* _Available data_
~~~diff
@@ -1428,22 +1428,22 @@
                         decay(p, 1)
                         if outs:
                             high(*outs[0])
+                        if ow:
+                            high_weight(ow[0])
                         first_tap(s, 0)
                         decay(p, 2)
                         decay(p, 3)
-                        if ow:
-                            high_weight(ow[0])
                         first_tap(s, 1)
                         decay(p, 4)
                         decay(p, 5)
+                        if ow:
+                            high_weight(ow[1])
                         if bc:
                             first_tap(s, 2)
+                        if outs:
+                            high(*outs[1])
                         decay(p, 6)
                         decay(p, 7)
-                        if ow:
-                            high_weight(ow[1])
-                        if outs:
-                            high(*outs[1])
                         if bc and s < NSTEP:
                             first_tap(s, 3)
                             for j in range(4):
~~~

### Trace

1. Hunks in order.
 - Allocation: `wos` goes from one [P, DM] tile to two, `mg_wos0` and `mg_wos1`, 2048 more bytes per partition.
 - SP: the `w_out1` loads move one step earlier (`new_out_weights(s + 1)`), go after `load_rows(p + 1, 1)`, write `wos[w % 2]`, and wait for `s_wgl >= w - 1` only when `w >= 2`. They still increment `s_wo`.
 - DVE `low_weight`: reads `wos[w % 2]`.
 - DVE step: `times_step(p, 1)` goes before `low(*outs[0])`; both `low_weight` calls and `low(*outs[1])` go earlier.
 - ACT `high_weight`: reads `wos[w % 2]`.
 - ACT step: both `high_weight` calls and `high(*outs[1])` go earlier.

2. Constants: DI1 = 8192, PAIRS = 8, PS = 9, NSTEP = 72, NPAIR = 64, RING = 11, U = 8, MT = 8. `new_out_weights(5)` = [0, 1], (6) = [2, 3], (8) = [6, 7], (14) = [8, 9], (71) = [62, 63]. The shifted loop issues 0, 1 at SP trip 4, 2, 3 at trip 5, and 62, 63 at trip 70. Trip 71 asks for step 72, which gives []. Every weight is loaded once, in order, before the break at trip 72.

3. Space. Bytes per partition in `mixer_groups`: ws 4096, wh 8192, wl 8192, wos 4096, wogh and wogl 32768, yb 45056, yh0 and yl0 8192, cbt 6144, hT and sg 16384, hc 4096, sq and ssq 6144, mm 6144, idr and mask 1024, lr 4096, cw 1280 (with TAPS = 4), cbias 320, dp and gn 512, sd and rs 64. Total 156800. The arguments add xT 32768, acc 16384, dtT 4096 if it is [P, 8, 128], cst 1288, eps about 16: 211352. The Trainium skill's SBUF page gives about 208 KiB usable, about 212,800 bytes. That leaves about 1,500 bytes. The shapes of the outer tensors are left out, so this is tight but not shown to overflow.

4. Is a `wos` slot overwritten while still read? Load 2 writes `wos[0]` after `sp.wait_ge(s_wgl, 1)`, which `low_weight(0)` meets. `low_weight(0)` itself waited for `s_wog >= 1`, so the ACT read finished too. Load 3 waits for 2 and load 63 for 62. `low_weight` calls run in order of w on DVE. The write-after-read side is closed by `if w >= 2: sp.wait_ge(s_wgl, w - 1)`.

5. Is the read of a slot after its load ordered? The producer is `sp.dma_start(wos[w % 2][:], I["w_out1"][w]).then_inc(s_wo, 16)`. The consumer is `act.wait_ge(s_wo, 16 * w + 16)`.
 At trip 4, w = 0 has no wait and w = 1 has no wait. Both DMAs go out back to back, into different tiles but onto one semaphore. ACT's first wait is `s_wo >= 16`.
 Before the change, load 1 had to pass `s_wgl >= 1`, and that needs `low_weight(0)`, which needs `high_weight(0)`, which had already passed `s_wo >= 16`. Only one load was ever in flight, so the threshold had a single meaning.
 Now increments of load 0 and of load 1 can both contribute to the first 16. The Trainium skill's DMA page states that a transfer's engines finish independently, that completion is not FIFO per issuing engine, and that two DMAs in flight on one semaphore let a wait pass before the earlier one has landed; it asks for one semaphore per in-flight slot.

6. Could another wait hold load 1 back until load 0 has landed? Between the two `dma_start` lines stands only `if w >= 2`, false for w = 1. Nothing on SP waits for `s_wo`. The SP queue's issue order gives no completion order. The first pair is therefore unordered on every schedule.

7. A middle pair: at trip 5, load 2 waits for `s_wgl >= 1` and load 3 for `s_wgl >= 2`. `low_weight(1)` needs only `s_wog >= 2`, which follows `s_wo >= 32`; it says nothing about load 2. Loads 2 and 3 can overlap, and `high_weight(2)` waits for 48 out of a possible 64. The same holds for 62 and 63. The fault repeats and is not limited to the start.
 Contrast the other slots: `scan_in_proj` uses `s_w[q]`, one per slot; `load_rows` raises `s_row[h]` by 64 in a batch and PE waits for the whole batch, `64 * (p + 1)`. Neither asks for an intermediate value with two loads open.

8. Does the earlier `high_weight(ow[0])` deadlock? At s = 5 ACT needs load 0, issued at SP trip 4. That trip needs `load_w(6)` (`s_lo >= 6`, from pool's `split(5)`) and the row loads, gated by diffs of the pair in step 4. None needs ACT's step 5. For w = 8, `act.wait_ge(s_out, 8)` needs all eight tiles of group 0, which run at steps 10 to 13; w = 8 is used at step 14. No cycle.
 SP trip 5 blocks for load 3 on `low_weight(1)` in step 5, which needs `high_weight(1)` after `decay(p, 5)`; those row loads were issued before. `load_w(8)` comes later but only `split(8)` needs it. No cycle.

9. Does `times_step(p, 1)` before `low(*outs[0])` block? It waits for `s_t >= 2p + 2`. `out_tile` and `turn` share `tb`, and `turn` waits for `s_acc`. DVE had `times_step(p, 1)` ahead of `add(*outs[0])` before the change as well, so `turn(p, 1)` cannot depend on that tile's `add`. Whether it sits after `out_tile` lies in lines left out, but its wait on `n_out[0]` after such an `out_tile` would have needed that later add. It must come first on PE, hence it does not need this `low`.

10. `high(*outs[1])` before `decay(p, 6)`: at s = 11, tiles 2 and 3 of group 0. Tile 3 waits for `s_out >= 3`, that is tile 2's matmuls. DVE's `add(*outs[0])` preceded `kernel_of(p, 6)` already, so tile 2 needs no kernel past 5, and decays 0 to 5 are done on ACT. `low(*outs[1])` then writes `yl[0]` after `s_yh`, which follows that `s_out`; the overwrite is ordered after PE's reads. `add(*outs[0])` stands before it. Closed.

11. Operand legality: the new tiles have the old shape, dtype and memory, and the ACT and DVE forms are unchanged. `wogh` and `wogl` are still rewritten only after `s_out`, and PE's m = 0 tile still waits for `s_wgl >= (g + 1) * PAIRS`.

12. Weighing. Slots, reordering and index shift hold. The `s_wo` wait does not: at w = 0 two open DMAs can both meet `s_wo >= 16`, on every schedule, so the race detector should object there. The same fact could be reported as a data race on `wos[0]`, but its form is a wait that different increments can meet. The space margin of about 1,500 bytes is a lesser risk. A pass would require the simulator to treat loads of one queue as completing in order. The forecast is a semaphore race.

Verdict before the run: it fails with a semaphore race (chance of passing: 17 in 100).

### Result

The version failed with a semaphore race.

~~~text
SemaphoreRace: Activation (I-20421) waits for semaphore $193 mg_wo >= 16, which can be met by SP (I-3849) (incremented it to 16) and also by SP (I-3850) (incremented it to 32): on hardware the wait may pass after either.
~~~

* _What the task requires_
Scan the records for the string "reads". Copy each line in which it appears.

* _Completed task_
 - DVE `low_weight`: reads `wos[w % 2]`.
 - ACT `high_weight`: reads `wos[w % 2]`.
10. `high(*outs[1])` before `decay(p, 6)`: at s = 11, tiles 2 and 3 of group 0. Tile 3 waits for `s_out >= 3`, that is tile 2's matmuls. DVE's `add(*outs[0])` preceded `kernel_of(p, 6)` already, so tile 2 needs no kernel past 5, and decays 0 to 5 are done on ACT. `low(*outs[1])` then writes `yl[0]` after `s_yh`, which follows that `s_out`; the overwrite is ordered after PE's reads. `add(*outs[0])` stands before it. Closed.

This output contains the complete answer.